Whiskey Lactone: β-methyl-γ-octalactone
The basic process for making whiskey starts with fermentation of a blend of corn, rye, malt and barely. That product runs through several feet of sugar maple wood charcoal, is distilled, and allowed to age in an oak barrel (usually for years). Interestingly - well, there's two really interesting things here - the charcoal removes the esters from the whiskey making it less fruity and pungent, and the distillate leaves behind a material with upwards of 500 unknown compounds, some of which might be aroma or flavor chemicals. When this chemical mass was sifted through for potential whiskey additives, scientist's at Jack Daniels "identified 28 critical compounds that seemed to give the most flavor to the bourbon, including beta-damascenone, which give the taste of cooked apples; lactones, which provide coconut flavors and eugenol from the oak barrels, which give clove like flavors" and "when the 28 compounds were added to the alcohol and other compounds, the result was a pretty good bourbon" (1).   
Similarly, a Smithsonian Magazine article divulges the chemical complexity of whiskies in general. A University of California, Davis researcher (Tom Collins) and his team analyzed 60 American whiskies and found over 4,000 different non-volatile compounds in total, many of which overlapped among the brands and types. Because whiskey is made from a variety of grains and because yeast is involved there is an overwhelming number of potential chemicals that can be produced during the process (2). 
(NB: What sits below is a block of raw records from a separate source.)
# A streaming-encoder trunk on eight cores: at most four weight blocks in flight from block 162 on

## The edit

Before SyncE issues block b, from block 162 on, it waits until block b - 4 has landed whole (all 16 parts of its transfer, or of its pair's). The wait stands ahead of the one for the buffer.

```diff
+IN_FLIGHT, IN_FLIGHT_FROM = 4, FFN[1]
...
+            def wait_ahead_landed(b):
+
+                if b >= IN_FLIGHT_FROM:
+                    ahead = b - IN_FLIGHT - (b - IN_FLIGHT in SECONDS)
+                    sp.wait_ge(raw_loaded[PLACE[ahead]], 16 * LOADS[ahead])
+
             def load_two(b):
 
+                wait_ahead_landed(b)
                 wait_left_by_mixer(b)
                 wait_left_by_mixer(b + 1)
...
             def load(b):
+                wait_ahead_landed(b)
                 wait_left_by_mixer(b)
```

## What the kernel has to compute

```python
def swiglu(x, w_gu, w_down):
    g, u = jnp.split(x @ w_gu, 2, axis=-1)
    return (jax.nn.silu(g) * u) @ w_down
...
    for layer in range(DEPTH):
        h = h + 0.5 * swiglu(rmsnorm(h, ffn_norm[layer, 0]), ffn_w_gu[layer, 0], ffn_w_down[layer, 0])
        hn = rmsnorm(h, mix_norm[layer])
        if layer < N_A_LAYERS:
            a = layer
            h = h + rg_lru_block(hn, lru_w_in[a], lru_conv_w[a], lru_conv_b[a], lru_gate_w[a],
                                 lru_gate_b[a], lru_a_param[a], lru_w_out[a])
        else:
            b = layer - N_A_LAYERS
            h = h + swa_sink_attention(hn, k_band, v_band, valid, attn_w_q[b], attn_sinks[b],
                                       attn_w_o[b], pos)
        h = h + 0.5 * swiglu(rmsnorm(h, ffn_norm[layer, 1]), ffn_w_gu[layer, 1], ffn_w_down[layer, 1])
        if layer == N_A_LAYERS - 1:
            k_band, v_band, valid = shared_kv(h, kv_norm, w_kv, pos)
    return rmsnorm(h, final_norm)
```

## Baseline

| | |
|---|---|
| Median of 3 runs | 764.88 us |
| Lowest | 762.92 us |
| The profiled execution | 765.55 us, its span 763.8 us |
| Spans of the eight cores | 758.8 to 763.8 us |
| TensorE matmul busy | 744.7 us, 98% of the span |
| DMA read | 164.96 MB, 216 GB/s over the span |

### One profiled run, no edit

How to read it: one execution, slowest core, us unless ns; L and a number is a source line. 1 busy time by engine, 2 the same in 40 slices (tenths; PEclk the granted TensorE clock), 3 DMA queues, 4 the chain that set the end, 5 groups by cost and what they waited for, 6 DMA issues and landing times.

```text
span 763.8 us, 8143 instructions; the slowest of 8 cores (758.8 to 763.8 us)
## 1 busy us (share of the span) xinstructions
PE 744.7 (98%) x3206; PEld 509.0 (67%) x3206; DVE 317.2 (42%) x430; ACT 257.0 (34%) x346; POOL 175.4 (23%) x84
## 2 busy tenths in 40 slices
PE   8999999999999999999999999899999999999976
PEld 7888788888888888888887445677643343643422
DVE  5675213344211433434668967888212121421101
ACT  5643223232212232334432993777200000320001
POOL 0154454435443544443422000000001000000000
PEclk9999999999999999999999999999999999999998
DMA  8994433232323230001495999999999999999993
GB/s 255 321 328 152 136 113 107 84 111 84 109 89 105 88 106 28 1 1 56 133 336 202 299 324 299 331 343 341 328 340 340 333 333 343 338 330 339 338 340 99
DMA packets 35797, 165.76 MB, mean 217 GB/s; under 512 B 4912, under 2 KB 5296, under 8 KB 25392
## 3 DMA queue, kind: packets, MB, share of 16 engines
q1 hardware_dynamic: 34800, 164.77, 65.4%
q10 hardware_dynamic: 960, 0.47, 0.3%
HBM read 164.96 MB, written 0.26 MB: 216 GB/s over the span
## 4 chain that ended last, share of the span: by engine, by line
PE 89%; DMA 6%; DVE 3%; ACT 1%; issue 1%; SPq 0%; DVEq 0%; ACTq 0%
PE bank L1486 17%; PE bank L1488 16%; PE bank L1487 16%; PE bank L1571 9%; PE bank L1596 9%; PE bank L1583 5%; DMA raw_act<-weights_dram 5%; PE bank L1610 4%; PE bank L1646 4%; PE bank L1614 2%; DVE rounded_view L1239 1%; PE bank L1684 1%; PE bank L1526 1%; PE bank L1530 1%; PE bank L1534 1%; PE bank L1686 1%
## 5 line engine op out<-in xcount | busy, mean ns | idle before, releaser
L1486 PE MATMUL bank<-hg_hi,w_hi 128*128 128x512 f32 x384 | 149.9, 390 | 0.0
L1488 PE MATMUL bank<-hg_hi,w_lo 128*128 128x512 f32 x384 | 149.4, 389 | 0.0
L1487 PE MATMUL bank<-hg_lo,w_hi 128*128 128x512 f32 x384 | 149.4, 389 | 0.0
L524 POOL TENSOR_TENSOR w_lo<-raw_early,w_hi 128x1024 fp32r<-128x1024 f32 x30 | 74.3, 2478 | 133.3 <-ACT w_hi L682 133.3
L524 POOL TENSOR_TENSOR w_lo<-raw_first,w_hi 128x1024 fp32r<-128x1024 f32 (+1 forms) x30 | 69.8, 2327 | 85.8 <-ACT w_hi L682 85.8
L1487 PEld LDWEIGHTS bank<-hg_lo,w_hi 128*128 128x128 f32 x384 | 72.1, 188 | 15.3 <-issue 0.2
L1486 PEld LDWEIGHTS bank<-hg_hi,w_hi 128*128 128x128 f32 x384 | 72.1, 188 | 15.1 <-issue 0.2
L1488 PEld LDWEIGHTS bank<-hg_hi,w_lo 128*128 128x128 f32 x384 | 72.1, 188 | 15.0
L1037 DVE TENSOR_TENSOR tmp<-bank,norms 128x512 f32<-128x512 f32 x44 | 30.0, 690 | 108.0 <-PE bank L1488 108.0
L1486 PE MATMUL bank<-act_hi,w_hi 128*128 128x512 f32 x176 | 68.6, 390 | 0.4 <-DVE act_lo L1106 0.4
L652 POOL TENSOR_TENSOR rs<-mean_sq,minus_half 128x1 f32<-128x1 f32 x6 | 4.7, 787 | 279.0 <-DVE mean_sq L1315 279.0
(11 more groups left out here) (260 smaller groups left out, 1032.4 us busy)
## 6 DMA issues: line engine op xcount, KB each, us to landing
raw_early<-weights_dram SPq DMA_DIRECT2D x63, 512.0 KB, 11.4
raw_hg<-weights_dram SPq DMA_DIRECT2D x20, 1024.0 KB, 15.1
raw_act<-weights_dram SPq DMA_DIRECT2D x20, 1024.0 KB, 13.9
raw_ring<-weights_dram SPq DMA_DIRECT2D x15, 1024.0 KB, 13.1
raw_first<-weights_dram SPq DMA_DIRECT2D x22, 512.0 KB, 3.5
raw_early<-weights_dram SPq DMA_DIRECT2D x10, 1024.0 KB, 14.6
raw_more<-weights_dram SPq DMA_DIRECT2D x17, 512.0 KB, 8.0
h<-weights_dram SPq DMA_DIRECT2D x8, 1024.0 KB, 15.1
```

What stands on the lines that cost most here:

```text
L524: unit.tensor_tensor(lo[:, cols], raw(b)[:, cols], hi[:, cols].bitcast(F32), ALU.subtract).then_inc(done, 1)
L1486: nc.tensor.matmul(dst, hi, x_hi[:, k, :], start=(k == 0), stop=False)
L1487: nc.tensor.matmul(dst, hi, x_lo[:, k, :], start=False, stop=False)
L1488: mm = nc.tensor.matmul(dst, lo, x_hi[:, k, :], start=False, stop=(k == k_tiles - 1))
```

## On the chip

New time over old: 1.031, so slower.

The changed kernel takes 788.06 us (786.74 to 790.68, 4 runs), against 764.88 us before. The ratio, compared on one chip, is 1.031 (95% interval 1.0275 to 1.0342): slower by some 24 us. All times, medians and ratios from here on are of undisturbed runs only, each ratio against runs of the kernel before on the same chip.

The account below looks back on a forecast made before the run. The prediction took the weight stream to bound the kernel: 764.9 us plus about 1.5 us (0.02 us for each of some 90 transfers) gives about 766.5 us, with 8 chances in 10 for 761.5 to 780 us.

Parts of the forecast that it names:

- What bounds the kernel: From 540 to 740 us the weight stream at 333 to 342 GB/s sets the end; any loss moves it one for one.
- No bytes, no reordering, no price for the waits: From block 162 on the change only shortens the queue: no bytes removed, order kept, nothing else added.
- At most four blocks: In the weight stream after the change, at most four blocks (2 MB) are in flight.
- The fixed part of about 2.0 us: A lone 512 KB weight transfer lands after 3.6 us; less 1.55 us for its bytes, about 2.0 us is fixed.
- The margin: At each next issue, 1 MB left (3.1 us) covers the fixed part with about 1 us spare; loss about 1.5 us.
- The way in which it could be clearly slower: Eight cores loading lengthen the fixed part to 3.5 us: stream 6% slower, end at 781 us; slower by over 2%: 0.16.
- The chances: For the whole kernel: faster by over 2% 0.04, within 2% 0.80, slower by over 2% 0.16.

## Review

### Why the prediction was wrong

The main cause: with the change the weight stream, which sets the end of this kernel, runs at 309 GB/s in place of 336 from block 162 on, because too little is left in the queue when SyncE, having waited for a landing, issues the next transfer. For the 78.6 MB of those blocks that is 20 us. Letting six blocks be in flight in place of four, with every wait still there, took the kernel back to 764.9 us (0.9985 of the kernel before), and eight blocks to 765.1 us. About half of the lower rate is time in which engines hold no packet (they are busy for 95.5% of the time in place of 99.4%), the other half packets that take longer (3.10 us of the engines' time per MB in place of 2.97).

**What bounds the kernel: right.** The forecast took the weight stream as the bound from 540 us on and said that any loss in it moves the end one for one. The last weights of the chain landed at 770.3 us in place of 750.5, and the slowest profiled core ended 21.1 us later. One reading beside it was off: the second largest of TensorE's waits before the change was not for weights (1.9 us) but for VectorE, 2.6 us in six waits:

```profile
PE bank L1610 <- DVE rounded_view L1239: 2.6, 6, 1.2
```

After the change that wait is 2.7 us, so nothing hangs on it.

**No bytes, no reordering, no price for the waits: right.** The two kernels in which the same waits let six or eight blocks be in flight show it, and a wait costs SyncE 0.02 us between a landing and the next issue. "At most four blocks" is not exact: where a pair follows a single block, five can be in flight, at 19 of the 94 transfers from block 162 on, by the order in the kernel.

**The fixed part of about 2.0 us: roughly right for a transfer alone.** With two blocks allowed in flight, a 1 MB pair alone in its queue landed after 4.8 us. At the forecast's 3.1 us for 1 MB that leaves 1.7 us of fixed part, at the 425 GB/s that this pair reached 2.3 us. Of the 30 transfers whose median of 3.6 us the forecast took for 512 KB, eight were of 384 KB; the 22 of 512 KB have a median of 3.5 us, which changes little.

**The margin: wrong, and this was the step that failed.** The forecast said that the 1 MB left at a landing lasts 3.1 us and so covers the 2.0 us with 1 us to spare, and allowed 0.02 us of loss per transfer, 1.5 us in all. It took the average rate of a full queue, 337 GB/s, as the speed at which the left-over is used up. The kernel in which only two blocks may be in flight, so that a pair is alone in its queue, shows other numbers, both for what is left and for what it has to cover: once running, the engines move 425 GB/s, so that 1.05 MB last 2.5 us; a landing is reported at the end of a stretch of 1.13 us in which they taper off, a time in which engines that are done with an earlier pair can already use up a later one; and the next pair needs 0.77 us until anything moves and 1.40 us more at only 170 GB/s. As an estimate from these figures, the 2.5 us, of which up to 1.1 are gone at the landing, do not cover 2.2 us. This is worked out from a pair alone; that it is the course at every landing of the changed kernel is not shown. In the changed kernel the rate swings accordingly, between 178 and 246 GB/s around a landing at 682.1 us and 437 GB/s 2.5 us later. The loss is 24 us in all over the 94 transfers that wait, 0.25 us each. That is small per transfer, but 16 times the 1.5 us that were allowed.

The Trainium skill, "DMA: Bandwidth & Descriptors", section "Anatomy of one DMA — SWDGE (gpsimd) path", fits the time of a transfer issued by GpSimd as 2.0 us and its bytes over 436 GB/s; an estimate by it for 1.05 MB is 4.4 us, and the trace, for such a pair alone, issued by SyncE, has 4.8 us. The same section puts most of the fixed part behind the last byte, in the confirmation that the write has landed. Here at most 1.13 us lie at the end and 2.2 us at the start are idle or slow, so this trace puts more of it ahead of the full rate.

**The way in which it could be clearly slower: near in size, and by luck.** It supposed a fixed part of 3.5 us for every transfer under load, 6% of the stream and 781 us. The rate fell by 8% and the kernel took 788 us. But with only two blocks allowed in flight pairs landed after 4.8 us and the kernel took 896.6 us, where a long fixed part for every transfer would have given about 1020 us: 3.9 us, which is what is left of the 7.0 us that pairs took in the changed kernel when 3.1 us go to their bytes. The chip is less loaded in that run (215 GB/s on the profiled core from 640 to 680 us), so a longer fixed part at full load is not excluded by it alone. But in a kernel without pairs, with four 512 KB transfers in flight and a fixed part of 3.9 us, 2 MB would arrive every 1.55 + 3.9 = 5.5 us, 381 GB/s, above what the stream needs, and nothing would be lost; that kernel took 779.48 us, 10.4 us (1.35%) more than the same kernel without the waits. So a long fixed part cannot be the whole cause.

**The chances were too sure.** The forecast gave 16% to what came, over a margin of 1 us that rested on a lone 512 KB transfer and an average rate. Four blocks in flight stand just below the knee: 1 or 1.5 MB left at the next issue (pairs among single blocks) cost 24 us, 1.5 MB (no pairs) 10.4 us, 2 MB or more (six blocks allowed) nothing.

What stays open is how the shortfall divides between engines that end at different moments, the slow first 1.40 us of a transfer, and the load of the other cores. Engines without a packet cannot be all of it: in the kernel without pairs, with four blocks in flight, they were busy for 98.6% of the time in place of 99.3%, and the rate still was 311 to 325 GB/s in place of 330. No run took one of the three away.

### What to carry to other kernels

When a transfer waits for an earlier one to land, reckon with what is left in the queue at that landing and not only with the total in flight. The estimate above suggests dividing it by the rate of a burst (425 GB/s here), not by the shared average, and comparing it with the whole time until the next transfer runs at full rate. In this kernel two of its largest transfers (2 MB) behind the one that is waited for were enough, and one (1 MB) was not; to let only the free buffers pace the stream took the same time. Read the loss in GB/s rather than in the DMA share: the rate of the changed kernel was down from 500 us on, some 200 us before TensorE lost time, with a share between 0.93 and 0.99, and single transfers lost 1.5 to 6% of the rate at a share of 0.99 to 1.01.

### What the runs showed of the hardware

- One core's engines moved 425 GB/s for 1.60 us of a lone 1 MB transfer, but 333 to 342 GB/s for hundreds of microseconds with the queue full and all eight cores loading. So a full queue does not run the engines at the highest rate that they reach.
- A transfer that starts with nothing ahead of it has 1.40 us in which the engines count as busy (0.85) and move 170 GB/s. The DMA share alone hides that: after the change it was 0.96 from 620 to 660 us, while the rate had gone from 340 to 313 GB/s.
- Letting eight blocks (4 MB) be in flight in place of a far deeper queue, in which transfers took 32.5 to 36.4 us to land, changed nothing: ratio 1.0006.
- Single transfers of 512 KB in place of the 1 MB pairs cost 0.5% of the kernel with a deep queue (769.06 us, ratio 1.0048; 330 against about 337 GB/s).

The purpose of the research was to answer on a fundamental level the question: why are all bourbons whiskey but not the other way around? The team found a more technical answer than production regulations can supply, "there are 50 to 100 chemical compounds such as fatty acids and tannins that can be used to distinguish a Tennessee whiskey from a bourbon" (2). 


An article from the Royal Society of Chemistry gets into the fine details and complexities of Scotch Whiskey production. The Scotch Whiskey Research Institute in Edinburgh, Scotland delves into the chemistry behind Scotch whiskey as its own class of liquor with its unique flavor and aroma compounds. 




Like most liquors scotch whiskey contains many of the major classes of flavor chemicals: fatty acids, aldehydes, esters, and more. Unlike Tennessee whiskey, the only raw material involved is barely (becomes malt upon fermentation, hence "malt whiskey") so the flavor combinations from starting materials is relatively limited. However, traditional scotch production has some interesting conventions: smoking the aging barrels over a peat-fire, the use of copper stills, and aging in oak barrels for 12 to 16 years. 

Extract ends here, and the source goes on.